_Assignment_
When a line of the material has the word "factors" in it, copy that line.

#### Data provided ####

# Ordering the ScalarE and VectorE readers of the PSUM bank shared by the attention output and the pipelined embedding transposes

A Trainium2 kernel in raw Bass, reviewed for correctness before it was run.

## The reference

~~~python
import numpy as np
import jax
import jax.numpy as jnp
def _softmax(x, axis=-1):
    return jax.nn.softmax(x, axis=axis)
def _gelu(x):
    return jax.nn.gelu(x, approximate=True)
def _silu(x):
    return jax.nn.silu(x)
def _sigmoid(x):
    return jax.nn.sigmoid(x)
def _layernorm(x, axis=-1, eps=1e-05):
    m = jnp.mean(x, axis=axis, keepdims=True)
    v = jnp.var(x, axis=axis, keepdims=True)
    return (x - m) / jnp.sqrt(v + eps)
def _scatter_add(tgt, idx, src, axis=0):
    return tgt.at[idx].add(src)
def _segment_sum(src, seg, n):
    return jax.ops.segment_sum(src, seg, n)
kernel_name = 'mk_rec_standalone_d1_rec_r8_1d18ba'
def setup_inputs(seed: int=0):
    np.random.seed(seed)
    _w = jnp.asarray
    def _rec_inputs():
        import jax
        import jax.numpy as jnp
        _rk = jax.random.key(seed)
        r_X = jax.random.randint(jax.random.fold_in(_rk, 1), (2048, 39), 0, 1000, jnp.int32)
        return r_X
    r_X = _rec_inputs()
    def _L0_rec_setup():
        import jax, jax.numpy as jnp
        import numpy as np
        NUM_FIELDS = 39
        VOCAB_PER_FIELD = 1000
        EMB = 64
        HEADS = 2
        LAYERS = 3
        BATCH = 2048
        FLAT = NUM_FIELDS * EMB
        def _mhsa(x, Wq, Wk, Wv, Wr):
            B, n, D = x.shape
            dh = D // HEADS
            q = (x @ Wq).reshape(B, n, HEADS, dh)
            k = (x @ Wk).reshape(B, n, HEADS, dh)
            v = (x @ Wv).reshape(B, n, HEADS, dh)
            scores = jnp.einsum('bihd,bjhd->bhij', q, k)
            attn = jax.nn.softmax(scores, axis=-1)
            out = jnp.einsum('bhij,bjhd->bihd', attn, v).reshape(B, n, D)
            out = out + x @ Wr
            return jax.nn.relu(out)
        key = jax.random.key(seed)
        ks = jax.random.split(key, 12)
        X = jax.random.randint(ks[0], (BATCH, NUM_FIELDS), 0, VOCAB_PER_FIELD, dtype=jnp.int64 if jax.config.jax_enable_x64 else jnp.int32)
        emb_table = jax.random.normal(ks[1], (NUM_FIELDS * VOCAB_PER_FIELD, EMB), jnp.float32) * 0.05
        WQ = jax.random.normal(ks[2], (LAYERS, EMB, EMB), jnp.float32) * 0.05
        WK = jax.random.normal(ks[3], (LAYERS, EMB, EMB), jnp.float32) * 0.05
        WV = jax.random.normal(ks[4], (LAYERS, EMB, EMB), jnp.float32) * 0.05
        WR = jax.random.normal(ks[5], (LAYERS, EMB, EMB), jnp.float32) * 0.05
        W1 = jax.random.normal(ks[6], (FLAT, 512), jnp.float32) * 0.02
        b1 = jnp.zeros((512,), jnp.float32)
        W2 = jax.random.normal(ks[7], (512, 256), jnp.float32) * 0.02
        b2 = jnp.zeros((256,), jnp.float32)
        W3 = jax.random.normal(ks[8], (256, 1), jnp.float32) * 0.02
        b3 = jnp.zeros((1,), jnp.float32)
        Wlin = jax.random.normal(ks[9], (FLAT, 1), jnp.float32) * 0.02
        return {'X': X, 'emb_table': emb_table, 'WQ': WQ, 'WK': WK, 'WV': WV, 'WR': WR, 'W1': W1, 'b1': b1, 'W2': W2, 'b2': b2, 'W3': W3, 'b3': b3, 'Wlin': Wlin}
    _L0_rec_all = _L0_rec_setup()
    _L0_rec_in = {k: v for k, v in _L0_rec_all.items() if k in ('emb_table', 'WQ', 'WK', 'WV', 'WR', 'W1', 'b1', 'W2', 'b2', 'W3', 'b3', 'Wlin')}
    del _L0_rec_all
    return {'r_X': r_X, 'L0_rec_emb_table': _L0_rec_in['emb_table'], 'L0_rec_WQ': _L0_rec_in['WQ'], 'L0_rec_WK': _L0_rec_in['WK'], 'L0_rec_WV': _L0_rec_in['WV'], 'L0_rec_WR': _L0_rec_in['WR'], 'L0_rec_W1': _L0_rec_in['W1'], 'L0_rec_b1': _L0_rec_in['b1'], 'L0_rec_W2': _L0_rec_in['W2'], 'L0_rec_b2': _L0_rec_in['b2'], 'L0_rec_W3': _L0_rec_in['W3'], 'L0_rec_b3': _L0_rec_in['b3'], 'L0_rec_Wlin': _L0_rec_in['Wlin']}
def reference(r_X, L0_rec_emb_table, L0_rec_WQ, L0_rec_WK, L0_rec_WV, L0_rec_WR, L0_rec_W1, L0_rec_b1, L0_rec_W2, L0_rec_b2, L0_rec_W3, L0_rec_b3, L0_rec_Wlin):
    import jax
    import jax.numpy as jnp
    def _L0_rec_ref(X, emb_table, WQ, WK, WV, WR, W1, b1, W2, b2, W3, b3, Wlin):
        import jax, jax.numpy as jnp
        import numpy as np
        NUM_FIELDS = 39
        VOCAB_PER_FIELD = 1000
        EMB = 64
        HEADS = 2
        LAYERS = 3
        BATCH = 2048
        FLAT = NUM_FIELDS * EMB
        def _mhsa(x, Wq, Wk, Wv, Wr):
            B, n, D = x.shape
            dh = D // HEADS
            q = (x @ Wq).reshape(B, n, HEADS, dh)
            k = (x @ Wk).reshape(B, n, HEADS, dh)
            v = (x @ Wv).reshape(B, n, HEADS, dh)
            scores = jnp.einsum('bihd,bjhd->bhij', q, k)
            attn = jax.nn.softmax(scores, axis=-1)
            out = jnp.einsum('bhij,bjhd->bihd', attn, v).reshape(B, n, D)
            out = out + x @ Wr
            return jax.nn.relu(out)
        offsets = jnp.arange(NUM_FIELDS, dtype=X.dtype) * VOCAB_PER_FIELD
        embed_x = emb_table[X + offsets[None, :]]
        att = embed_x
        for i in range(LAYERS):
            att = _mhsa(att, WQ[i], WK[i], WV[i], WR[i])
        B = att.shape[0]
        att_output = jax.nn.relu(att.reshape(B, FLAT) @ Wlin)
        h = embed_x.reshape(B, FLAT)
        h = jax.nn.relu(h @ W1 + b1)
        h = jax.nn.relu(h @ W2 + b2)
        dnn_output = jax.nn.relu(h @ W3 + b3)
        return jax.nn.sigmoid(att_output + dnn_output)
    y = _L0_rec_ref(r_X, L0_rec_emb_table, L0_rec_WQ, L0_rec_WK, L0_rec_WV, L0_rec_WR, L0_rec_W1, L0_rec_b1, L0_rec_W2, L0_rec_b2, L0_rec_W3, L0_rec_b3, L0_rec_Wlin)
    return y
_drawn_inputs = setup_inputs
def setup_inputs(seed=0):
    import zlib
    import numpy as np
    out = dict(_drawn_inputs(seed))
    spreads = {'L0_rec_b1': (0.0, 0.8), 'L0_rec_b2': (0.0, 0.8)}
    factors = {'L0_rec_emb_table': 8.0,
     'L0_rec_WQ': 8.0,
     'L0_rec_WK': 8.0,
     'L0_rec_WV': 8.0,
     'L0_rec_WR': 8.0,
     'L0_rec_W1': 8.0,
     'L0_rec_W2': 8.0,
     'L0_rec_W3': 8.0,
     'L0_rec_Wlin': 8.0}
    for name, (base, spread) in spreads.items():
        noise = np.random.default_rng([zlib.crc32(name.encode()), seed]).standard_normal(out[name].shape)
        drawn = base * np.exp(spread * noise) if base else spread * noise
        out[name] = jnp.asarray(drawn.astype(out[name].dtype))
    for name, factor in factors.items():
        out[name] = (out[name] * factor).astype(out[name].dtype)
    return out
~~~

####

_The answer_
    factors = {'L0_rec_emb_table': 8.0,
    for name, factor in factors.items():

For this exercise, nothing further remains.